Care Bear Traverse
5.11a YDS 6c French 22 Ewbanks VII+ UIAA 22 ZA E3 5c British
Type: | Trad, Alpine, 6500 ft (1970 m) |
FA: | Dana Drummond and Freddie Wilkinson (USA); 2008. |
Page Views: | 439 total · 17/month |
Shared By: | Tyler Karow on Mar 6, 2023 |
Admins: | Mauricio Herrera Cuadra |
Description
This traverse climbs from the base of Aguja Guillaumet to the summit of Cerro Chalten (Fitz Roy) summiting 3 of the 7 summits of the Fitz Skyline. It is essentially the first half of the Fitz Traverse. According to Rolo, “this has to be the longest and funnest rock route anywhere south of the Equator!”

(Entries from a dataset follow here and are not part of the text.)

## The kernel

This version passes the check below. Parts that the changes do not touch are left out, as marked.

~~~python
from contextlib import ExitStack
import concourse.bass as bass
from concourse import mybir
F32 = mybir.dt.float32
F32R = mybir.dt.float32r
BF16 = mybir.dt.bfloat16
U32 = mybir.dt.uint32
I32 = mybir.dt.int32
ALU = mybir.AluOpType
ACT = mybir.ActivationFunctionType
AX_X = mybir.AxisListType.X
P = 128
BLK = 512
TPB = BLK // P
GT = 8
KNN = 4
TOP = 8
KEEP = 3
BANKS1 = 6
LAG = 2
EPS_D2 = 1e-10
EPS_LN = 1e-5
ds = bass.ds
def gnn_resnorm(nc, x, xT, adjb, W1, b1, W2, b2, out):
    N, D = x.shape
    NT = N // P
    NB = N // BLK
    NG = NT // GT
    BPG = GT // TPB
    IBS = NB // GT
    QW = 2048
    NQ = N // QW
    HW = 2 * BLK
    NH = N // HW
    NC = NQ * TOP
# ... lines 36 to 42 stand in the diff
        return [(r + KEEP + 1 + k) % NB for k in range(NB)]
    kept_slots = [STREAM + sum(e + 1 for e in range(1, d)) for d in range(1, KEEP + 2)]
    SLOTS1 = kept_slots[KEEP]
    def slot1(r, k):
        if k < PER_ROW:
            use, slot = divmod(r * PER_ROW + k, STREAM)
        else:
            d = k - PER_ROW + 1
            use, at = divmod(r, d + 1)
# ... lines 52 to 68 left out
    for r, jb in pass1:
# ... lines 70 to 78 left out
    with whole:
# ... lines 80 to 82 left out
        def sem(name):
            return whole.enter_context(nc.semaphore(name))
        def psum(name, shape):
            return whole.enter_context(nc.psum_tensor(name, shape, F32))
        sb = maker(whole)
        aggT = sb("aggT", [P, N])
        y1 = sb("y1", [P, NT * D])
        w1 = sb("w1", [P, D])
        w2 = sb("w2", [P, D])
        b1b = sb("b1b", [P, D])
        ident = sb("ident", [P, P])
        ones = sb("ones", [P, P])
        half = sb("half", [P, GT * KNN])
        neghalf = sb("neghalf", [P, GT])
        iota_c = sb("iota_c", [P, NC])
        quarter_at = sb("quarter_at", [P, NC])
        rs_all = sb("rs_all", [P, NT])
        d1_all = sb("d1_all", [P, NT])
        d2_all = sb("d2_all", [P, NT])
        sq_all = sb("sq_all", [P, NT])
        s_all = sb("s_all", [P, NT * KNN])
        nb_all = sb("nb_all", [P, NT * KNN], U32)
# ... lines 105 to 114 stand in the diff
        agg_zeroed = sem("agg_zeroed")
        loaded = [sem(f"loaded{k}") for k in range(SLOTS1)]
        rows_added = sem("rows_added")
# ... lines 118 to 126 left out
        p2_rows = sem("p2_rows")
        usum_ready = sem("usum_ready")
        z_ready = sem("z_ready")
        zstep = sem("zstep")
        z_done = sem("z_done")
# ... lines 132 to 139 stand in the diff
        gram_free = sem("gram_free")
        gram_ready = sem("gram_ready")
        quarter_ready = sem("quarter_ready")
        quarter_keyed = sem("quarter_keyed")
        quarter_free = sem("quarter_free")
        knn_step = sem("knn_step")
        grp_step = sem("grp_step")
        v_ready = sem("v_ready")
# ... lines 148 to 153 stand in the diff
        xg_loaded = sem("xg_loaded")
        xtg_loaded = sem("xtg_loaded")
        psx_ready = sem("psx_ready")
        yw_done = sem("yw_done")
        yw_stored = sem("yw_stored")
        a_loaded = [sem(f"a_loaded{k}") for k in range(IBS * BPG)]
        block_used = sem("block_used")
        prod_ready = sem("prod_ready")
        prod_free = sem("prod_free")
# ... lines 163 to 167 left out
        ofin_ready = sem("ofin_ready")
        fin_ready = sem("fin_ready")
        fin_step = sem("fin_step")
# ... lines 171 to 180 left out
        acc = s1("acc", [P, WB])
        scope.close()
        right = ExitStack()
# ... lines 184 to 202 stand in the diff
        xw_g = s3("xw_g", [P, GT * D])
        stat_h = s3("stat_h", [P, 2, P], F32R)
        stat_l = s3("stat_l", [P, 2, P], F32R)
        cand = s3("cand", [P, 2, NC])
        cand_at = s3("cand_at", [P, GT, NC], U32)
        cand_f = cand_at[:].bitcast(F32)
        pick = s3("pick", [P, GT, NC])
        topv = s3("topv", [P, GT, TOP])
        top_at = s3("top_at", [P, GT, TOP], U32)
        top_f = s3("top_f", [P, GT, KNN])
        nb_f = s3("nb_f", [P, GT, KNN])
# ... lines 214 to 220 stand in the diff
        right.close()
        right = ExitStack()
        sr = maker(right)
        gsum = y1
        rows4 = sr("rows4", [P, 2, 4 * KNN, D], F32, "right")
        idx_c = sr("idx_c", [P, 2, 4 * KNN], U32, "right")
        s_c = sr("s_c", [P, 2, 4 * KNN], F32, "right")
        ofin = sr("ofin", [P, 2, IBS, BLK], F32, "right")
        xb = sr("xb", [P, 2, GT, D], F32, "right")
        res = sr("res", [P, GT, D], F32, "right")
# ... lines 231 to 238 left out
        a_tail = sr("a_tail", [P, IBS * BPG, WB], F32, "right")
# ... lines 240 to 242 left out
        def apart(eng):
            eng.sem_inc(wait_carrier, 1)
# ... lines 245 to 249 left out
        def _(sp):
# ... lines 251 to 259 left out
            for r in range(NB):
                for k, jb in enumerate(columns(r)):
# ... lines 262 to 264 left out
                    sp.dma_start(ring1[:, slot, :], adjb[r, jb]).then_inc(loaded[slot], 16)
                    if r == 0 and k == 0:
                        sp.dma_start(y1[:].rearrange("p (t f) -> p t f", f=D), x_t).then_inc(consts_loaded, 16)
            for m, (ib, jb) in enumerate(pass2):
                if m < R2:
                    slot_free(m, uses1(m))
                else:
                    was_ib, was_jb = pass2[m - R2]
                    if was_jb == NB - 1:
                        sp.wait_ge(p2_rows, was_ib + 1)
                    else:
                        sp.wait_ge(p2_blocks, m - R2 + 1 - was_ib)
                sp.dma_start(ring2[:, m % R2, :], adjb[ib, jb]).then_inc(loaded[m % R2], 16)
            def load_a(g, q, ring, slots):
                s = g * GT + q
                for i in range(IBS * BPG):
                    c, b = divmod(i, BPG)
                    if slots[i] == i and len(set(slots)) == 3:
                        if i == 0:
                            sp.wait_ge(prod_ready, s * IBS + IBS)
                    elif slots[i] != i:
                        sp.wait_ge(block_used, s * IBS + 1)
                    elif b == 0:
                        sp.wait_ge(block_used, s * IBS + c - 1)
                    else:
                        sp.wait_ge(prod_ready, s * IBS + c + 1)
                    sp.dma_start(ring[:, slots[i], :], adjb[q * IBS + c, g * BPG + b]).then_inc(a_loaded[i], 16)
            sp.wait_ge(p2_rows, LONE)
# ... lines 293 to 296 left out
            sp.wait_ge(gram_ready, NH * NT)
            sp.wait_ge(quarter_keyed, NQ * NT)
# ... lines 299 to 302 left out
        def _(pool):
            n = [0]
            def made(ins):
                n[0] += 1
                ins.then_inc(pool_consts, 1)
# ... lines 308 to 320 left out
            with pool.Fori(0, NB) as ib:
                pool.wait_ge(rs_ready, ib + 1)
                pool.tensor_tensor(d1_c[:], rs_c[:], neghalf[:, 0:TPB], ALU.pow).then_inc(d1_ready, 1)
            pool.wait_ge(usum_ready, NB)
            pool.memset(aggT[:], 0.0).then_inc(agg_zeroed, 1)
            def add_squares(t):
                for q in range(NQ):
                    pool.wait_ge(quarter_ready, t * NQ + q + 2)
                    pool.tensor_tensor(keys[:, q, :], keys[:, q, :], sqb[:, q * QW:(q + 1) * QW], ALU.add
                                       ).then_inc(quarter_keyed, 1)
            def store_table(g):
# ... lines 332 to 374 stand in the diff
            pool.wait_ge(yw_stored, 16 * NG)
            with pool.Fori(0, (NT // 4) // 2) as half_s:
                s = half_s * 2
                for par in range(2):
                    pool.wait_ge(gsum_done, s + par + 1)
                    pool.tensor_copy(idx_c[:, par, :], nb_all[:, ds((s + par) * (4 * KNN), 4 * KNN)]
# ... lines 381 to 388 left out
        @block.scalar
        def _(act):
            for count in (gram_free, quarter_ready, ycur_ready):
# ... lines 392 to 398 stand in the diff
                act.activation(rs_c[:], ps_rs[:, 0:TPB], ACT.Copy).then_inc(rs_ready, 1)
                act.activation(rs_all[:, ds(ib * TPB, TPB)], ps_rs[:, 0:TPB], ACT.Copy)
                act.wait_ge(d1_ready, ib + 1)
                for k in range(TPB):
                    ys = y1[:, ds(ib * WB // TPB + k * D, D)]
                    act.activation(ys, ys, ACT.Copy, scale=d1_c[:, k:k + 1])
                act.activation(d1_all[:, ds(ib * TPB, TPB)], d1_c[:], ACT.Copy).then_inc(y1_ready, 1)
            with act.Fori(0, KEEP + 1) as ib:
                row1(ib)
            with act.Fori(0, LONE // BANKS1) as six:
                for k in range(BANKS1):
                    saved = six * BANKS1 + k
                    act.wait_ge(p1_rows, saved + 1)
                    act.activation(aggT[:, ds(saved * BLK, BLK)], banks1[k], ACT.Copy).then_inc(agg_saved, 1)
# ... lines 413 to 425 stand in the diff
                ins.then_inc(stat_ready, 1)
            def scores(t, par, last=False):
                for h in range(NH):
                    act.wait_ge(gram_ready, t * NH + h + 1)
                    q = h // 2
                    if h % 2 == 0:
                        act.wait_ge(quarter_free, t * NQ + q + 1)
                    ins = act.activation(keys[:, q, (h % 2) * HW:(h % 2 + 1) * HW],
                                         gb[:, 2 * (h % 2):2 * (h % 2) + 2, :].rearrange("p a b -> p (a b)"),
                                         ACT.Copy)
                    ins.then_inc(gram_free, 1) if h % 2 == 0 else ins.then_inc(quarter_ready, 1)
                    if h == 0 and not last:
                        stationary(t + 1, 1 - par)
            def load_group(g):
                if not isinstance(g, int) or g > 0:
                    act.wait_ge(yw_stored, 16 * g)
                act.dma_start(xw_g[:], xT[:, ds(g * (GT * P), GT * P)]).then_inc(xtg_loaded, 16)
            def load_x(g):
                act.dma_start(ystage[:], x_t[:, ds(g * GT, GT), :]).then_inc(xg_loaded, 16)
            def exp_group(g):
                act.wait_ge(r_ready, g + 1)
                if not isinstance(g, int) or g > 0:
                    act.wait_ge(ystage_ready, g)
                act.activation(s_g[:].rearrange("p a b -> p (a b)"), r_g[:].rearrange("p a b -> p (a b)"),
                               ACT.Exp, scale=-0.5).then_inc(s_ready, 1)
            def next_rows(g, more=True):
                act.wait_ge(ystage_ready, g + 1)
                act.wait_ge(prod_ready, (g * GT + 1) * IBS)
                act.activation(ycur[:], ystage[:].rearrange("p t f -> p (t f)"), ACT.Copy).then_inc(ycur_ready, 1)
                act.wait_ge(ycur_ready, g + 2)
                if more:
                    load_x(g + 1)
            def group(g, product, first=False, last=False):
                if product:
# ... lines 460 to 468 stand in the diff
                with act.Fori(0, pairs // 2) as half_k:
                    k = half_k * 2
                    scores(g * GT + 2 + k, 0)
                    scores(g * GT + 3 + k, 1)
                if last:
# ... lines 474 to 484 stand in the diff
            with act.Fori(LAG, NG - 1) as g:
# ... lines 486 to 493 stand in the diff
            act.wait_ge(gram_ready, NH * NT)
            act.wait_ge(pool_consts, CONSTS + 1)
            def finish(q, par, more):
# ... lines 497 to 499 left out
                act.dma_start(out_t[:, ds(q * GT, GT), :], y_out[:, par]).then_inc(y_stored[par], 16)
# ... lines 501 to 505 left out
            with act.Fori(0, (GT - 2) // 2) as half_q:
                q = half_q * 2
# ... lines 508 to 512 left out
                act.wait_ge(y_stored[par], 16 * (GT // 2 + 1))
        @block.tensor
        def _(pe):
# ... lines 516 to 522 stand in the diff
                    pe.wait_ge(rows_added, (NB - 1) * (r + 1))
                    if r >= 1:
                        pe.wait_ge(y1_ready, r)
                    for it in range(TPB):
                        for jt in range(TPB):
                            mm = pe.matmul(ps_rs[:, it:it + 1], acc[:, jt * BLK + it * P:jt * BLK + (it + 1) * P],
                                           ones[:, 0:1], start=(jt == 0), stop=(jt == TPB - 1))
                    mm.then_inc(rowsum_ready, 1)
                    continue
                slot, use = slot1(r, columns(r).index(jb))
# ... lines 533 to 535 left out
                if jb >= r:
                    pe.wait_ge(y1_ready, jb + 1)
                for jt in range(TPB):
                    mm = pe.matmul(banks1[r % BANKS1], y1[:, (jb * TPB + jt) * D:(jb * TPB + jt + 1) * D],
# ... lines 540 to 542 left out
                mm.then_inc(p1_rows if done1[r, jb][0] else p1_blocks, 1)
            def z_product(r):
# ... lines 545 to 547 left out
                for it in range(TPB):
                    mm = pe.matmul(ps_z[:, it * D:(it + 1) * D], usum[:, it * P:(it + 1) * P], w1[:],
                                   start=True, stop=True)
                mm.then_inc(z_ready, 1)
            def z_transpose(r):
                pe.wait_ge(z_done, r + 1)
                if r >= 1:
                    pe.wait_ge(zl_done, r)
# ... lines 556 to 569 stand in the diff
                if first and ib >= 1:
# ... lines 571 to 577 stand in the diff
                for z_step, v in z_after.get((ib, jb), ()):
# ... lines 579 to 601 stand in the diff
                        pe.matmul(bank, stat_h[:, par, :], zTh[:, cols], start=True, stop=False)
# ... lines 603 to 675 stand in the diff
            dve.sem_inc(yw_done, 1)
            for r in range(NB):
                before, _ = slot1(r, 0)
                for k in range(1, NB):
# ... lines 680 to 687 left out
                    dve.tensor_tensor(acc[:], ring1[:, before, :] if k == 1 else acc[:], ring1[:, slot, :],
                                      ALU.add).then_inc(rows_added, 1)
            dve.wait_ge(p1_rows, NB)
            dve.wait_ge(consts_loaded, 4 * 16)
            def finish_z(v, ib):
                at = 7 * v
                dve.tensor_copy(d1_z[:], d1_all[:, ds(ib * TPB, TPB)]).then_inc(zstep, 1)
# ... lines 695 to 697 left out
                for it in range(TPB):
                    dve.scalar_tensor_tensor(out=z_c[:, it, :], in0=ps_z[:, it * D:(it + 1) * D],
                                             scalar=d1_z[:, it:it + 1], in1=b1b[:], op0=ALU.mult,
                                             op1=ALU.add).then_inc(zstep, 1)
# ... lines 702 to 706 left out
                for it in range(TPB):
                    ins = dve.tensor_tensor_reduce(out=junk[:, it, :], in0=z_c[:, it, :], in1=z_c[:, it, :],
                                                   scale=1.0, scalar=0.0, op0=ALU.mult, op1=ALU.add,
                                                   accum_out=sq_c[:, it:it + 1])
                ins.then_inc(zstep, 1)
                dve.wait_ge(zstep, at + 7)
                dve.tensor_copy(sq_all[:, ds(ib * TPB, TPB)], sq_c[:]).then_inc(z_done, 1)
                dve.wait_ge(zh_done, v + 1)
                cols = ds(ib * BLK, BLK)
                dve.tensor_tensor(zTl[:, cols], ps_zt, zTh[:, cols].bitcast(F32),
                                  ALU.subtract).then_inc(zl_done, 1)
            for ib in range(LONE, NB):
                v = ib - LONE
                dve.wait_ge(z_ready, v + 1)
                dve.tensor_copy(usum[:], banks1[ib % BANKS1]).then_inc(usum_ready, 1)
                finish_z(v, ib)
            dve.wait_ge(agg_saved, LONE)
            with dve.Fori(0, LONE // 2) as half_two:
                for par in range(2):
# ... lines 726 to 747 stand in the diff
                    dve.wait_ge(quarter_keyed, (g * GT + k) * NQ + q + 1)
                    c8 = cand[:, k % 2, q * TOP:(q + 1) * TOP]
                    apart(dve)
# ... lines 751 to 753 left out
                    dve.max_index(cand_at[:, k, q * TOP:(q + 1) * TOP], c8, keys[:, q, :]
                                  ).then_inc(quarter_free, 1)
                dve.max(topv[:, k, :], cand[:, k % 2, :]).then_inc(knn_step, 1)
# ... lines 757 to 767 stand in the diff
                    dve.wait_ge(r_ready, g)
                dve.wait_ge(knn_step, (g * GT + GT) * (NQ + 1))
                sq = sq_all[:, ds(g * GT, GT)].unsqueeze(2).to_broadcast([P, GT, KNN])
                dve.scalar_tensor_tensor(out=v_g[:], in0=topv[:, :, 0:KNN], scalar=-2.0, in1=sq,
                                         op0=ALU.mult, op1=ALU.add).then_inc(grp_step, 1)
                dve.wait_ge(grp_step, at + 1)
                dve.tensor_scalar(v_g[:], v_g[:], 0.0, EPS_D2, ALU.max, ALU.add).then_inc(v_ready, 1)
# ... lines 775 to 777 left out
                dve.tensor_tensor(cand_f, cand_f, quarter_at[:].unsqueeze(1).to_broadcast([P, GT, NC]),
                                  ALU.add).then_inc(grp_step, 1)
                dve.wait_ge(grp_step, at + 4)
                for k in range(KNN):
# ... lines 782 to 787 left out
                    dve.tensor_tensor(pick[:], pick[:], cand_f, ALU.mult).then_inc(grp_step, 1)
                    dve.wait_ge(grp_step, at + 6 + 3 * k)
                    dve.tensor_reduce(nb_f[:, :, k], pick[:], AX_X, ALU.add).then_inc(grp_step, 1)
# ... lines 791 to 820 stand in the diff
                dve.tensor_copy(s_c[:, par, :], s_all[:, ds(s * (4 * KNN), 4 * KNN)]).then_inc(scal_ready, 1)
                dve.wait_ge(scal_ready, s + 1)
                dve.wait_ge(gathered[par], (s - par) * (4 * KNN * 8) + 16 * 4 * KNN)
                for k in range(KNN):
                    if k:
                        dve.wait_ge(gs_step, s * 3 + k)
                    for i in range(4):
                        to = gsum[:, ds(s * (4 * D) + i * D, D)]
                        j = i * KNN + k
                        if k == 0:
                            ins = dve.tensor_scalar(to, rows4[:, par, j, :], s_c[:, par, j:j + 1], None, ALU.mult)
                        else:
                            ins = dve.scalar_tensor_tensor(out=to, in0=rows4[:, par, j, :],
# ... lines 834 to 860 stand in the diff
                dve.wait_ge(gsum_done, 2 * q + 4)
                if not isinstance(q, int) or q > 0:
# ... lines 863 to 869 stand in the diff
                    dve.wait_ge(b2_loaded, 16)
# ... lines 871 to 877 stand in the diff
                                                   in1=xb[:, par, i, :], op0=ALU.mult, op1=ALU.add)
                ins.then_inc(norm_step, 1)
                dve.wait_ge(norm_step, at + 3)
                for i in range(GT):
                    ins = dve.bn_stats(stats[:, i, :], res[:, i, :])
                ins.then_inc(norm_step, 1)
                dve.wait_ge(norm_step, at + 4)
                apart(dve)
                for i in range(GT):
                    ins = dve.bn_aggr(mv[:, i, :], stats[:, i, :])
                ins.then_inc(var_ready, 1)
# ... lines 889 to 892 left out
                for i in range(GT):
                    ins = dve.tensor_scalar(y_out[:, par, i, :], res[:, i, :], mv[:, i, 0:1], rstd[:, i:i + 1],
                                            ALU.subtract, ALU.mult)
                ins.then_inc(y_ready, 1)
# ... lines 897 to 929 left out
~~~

The logical two routes to start from are the Brenner or the Amy -Vidailhet. Climb to the summit of Guillaumet, traverse along the south ridge and descend to a col about half way up the Argentina Route on Mermoz. Climb the Argentina Route to the summit of Mermoz and continue to traverse south through a series of towers and spires. Pass Aguja Val Biois on the west side and descend to the Bloque Empotrado Col. From here there are many variations to the summit of the Goretta Pillar. The FA climbed the Casarotto/Kearney-Knight/Casarotto. According to Rolo, the fastest and “least Offwidthy” way is to climb the Casarotto/Kearney-Knight/Chimichurri/Gringos Perdidos. The rock quality and climbing is incredible on the Goretta Pillar so whichever variation is chosen will likely lead to a good time. Summit the Goretta Pilar and rappel to the base of the Fitz Headwall. From here there are two variations to the summit of Fitz. Choose whichever looks less wet or icy. Descend the Franco-Argentina or back down the Goretta Pillar. There are numerous bivy options along the ridge and the route can be broken up in many ways logistically speaking. Purchase Rolo’s guidebook for topos.